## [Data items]
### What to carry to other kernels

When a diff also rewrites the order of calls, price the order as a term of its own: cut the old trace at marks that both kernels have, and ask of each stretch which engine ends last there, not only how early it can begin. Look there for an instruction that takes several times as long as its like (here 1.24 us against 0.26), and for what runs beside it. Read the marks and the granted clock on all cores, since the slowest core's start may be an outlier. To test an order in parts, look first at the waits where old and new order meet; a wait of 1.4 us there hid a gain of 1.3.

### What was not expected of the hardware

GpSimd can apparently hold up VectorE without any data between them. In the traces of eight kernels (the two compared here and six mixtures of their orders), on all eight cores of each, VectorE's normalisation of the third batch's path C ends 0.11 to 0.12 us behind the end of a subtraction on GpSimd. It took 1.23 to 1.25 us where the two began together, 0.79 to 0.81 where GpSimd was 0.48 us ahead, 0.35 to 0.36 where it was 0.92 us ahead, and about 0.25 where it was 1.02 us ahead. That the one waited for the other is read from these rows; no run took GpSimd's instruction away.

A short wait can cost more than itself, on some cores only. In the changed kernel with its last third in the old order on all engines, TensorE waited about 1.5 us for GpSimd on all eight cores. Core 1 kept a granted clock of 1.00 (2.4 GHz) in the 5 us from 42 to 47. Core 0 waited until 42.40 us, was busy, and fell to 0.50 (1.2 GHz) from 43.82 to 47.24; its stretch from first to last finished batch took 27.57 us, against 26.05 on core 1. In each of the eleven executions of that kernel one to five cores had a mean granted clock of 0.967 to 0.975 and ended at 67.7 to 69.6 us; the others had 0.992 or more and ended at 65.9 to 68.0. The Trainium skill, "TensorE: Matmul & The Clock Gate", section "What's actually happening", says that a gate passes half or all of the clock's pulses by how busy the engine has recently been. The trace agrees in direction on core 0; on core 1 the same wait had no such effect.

## [PROBLEM TO SOLVE]
Check every line of the entries above, and copy those that carry the string "last".

## [REPLY TO THE EXERCISE]
When a diff also rewrites the order of calls, price the order as a term of its own: cut the old trace at marks that both kernels have, and ask of each stretch which engine ends last there, not only how early it can begin. Look there for an instruction that takes several times as long as its like (here 1.24 us against 0.26), and for what runs beside it. Read the marks and the granted clock on all cores, since the slowest core's start may be an outlier. To test an order in parts, look first at the waits where old and new order meet; a wait of 1.4 us there hid a gain of 1.3.
A short wait can cost more than itself, on some cores only. In the changed kernel with its last third in the old order on all engines, TensorE waited about 1.5 us for GpSimd on all eight cores. Core 1 kept a granted clock of 1.00 (2.4 GHz) in the 5 us from 42 to 47. Core 0 waited until 42.40 us, was busy, and fell to 0.50 (1.2 GHz) from 43.82 to 47.24; its stretch from first to last finished batch took 27.57 us, against 26.05 on core 1. In each of the eleven executions of that kernel one to five cores had a mean granted clock of 0.967 to 0.975 and ended at 67.7 to 69.6 us; the others had 0.992 or more and ended at 65.9 to 68.0. The Trainium skill, "TensorE: Matmul & The Clock Gate", section "What's actually happening", says that a gate passes half or all of the clock's pulses by how busy the engine has recently been. The trace agrees in direction on core 0; on core 1 the same wait had no such effect.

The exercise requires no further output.